Si entras a este blog es bajo tu absoluta responsabilidad. Nadie asegura que salgas vivo... o entero. Si imaginaste que aquellas pesadillas interminables que sufrí­as de niño cuando te daba fiebre eran horrorosas, prepárate para conocer una nueva dimensión de la palabra HORROR...

miércoles, abril 04, 2012

Chef

La chef estaba lista a tomar un baño de tina con sales relajantes. Luego de una desagradable pelea en su restaurante con un cliente que se autodenominaba defensor de los derechos de los animales, necesitaba del agua caliente y las sales para soltar los músculos y volver a retomar su senda de empresaria culinaria triunfadora.

La chef había hecho su carrera gracias al apoyo incondicional de su familia. Sus padres le dijeron desde niña que no importaba lo que hiciera con su futuro, si es que en ello era la mejor. Así, cuando terminó el colegio decidió seguir una carrera de chef internacional en un afamado instituto de la capital. Cuando terminó encontró trabajo de inmediato en un hotel de cinco estrellas, en el cual empezó desde abajo y lentamente escaló posiciones hasta quedar de segunda tras el chef en jefe, dependiente de las oficinas centrales de la cadena hotelera. Era tal su capacidad que su jefe consiguió que la empresa le financiara un viaje por el oriente para que ella aprendiera las delicatessen y platos típicos que se preparaban en ese lado del mundo, y luego los trajera y adaptara a la realidad de su trabajo.

La muchacha sabía que se habría de encontrar con algunas costumbres algo chocantes por la gran diferencia cultural, pero se hizo el ánimo de no enjuiciar a sus anfitriones y aprender todo lo que pudiera, pues en algún instante le podría servir. Tal vez lo que más le molestó fue una comida que aprendió a hacer en China, en donde los ratones eran pasados vivos por agua hirviendo para quitarles el pelo y luego cocinados. La primera vez que vio la preparación debió luchar contra las náuseas, pero finalmente fue capaz de sobreponerse sin insultar a nadie.

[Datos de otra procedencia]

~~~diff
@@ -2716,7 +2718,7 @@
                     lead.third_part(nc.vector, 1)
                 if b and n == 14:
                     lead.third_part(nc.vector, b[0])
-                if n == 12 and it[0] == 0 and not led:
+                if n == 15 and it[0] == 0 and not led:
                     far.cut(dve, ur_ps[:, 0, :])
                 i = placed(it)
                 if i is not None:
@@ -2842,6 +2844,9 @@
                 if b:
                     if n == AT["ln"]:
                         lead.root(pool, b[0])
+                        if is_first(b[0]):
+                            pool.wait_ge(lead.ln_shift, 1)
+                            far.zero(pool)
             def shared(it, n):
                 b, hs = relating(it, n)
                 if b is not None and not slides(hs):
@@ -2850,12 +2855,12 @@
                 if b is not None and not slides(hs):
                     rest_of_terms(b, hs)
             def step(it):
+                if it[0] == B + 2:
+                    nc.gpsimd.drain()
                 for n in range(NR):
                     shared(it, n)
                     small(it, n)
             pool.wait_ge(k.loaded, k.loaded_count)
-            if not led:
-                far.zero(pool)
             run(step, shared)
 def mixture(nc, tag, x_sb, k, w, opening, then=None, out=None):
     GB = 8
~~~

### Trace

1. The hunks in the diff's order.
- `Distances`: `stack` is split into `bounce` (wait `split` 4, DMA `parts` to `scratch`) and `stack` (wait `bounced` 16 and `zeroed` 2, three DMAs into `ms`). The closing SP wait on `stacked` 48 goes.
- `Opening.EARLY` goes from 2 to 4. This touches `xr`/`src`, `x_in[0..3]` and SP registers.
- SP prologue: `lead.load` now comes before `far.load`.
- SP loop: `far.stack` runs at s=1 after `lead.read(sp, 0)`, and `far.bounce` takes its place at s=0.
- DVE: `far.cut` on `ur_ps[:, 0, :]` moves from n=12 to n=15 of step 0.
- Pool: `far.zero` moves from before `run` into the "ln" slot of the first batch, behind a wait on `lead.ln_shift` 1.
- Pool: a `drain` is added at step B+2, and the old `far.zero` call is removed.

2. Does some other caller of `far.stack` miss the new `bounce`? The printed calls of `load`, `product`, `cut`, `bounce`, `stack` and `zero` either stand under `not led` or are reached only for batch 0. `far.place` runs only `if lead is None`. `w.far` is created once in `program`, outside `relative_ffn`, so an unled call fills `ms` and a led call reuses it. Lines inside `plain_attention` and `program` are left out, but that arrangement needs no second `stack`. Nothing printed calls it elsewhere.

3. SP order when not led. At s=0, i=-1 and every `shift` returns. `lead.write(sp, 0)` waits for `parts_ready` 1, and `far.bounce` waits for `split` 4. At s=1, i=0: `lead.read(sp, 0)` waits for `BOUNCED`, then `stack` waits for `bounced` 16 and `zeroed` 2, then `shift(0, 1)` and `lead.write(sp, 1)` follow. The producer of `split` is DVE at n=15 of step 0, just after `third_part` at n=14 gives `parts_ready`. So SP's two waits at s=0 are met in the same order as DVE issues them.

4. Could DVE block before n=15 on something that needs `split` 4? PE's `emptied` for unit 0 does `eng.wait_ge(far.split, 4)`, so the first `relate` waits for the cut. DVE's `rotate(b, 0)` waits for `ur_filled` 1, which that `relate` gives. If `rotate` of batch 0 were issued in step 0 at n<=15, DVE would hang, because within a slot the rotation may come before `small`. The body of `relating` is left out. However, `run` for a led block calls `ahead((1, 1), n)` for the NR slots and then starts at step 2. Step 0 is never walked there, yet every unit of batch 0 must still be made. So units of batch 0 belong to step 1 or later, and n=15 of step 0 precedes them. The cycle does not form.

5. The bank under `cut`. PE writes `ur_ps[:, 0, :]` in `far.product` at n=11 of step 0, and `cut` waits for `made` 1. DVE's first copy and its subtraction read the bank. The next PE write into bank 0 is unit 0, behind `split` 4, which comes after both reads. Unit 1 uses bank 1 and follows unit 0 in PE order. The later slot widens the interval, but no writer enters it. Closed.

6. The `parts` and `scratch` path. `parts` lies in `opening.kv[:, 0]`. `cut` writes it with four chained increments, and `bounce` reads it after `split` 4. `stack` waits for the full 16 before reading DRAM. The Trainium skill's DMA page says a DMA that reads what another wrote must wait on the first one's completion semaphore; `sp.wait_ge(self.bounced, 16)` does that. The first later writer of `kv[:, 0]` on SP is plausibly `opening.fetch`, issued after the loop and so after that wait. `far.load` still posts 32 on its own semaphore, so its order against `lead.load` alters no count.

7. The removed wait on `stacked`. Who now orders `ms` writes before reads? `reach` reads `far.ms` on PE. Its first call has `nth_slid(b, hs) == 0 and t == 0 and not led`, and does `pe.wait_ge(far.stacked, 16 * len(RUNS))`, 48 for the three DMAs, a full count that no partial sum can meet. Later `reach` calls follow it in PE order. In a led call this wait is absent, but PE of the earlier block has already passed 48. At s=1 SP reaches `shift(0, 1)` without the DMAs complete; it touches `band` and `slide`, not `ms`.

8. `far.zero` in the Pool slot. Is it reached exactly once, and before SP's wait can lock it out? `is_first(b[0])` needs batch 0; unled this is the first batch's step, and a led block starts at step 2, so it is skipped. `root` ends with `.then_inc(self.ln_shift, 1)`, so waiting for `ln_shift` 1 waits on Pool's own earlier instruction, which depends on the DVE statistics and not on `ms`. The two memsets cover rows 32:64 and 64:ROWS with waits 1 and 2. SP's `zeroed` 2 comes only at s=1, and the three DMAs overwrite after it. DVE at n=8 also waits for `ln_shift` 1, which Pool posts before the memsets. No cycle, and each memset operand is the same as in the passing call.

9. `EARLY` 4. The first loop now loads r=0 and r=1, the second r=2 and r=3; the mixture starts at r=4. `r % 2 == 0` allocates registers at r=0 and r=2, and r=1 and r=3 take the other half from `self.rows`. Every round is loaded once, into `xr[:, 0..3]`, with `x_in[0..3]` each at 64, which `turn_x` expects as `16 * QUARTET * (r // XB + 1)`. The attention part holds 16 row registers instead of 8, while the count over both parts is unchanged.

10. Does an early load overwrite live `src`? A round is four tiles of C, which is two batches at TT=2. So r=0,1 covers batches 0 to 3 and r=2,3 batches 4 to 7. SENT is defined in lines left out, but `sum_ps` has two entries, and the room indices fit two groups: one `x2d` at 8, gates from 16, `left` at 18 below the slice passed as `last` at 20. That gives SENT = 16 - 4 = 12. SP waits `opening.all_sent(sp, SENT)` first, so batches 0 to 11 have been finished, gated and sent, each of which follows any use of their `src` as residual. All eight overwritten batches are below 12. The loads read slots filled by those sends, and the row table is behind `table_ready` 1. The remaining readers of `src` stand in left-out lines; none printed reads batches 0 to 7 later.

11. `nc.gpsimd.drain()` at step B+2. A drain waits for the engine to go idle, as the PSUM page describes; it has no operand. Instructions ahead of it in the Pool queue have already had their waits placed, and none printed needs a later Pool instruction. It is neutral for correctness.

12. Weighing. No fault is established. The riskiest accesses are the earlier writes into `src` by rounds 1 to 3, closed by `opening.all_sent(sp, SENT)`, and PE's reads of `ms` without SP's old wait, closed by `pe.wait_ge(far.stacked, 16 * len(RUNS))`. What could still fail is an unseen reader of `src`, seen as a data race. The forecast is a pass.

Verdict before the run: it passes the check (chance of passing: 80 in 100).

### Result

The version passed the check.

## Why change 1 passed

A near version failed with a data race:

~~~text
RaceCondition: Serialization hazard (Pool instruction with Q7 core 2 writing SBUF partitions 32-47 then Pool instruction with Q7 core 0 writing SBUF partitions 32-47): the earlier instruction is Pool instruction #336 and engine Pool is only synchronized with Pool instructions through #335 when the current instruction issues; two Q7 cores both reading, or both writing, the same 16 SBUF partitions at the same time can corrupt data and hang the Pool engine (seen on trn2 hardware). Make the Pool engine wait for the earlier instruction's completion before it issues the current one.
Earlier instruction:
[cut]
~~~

De vuelta en el hotel la chef empezó a experimentar con las distintas preparaciones que aprendió, logrando algunos platos notables, pero nada descollante como para lanzar su proyecto personal. Una tarde mientras cavilaba recordó aquella horrible forma de cocinar ratas y pensó que tal vez la podría adaptar a la realidad de la alta cocina occidental. Sin decirle a nadie consiguió un pavo, un pollo y tres codornices vivas, y se encerró en la cocina con guantes y un gran fondo de cincuenta litros con agua hirviendo. Los ayudantes se asustaron al escuchar algunos ruidos raros; a las dos horas la chef los llamó para que probaran lo que había estado cocinando: el juicio unánime de todos los comensales es que jamás habían probado unas carnes blancas con ese gusto tan espectacular. Fue tal el éxito de sus preparaciones desde ese día en adelante, que no tardó más de un año en juntar el dinero suficiente para abrir su propio restaurante.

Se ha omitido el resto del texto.